Encryption is essential to protect digital data and communications. Yet it poses a challenge to law enforcement investigation and prosecution of crime and terrorism. Middle-ground, risk-informed approaches are needed to narrowly provide lawful government access to encrypted data while mitigating the risk of unauthorized access and breach of confidentiality.
Beginning with this framing of common interests and using a set of 10 myths in the encryption debate identified by Stanford University's Herb Lin, this group developed a method of creating encryption policy regimes that will help decision makers develop encryption policies that balance the different interests and needs of their societies. This work resulted in the report Encryption Policy in Democratic Regimes: Finding Convergent Paths and Balanced Solutions (released February 2018) which outlined the group’s methodology and offered two sample encryption regimes as possible policy options. These two regimes were based around common actions, such as the use of compelled provider assistance and systemic improvements to cybersecurity, but differed in their emphasis of either lawful hacking or design mandates. The report offers recommendations for how policymakers can engage on this issue in a balanced and transparent way that takes into account the competing priorities of cybersecurity, privacy and human rights, law enforcement and public safety and commerce.

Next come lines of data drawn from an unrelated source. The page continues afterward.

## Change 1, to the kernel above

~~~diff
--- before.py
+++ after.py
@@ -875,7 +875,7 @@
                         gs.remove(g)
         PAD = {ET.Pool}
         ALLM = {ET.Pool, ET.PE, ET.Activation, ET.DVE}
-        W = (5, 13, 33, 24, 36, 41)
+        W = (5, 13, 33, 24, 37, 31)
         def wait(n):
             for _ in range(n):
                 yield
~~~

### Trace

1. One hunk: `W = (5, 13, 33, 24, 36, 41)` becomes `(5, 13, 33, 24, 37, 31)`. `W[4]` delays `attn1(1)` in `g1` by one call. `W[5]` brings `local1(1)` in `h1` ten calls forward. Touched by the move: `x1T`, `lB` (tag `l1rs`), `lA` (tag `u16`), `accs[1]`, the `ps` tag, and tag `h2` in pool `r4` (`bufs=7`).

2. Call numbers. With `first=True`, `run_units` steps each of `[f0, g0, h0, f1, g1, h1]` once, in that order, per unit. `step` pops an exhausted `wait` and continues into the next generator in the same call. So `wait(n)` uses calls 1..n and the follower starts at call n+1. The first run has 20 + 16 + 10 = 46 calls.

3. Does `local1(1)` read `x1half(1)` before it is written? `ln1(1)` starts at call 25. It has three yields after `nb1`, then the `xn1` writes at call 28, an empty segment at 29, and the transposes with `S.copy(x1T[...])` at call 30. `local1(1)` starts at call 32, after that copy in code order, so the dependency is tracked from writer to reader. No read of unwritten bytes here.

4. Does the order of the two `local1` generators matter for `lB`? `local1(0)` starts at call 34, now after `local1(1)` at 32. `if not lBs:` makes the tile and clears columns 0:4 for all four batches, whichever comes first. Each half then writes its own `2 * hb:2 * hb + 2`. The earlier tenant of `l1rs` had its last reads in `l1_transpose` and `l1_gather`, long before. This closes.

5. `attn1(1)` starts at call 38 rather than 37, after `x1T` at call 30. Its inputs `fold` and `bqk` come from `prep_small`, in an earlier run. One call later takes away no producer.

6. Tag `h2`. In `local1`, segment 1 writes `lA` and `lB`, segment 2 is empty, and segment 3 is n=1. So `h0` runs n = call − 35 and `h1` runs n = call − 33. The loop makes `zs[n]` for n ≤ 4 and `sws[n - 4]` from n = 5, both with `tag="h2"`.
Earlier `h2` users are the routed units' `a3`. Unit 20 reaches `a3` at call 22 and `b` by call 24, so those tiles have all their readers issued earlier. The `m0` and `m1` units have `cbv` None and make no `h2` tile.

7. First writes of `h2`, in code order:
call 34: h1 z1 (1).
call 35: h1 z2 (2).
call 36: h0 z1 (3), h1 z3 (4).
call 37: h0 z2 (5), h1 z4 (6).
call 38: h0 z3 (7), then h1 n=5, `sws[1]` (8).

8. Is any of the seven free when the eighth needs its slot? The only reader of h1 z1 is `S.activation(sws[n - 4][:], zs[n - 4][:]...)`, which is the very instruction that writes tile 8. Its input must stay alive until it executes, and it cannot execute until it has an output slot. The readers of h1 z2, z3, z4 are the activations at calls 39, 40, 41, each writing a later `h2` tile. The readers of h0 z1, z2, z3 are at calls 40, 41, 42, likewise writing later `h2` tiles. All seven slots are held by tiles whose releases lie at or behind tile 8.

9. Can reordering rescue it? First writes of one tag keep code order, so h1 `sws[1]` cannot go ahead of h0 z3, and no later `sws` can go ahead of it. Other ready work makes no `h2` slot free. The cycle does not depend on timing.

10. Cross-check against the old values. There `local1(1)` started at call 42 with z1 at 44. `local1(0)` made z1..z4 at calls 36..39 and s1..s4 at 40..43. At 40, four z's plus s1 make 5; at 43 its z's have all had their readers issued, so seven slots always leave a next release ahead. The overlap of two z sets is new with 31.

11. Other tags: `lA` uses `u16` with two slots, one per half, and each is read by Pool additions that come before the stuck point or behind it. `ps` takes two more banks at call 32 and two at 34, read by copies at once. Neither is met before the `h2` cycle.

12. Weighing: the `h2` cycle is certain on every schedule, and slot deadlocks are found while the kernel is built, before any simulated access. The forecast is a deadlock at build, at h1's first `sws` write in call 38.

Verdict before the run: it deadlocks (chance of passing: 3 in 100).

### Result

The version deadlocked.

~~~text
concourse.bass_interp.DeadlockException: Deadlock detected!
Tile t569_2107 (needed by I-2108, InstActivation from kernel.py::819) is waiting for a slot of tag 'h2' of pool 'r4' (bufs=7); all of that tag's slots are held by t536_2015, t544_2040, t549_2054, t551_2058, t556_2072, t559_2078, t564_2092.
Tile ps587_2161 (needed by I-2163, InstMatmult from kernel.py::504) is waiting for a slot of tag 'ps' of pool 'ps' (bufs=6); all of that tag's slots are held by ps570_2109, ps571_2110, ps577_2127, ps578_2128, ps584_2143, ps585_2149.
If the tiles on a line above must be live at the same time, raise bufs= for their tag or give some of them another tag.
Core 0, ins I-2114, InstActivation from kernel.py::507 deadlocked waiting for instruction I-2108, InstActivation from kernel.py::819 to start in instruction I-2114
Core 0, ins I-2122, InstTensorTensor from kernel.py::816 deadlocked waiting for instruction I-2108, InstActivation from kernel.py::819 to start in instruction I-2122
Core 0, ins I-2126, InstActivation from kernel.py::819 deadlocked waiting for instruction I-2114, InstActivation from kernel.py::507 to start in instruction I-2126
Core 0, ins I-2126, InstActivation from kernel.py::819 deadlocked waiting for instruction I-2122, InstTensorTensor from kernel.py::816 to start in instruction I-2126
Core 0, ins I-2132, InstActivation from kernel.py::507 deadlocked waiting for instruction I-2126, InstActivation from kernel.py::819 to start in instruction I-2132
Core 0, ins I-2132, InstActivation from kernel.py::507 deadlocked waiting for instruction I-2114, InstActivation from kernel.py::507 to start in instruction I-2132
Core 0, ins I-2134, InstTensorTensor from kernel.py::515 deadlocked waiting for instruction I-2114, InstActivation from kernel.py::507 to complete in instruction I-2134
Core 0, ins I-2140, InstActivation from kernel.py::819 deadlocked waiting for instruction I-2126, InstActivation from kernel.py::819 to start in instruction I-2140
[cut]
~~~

In January 2017, Bruce McConnell testified on encryption at the National Academies of Sciences event at Stanford University. He summarized encryption policies in democratic regimes and emphasized the need to carefully review and balance privacy and public safety concerns. In what has become a publicly charged and polarized debate, McConnell noted that a middle ground on encryption that serves common interests is possible to find – “if started from a frame of common interests, solutions almost always emerge, sometimes rather unexpectedly.” The National Academies of Sciences released a new report on encryption to assess options and tradeoff of government access to plaintext information in an era of ubiquitous encryption.
This breakthrough group will conduct international outreach in capitals, civil society forums and corporate headquarters in forms of talks and workshops to disseminate and advocate for key findings of the report, in particular, the recommendations and the EWI Delphi methodology.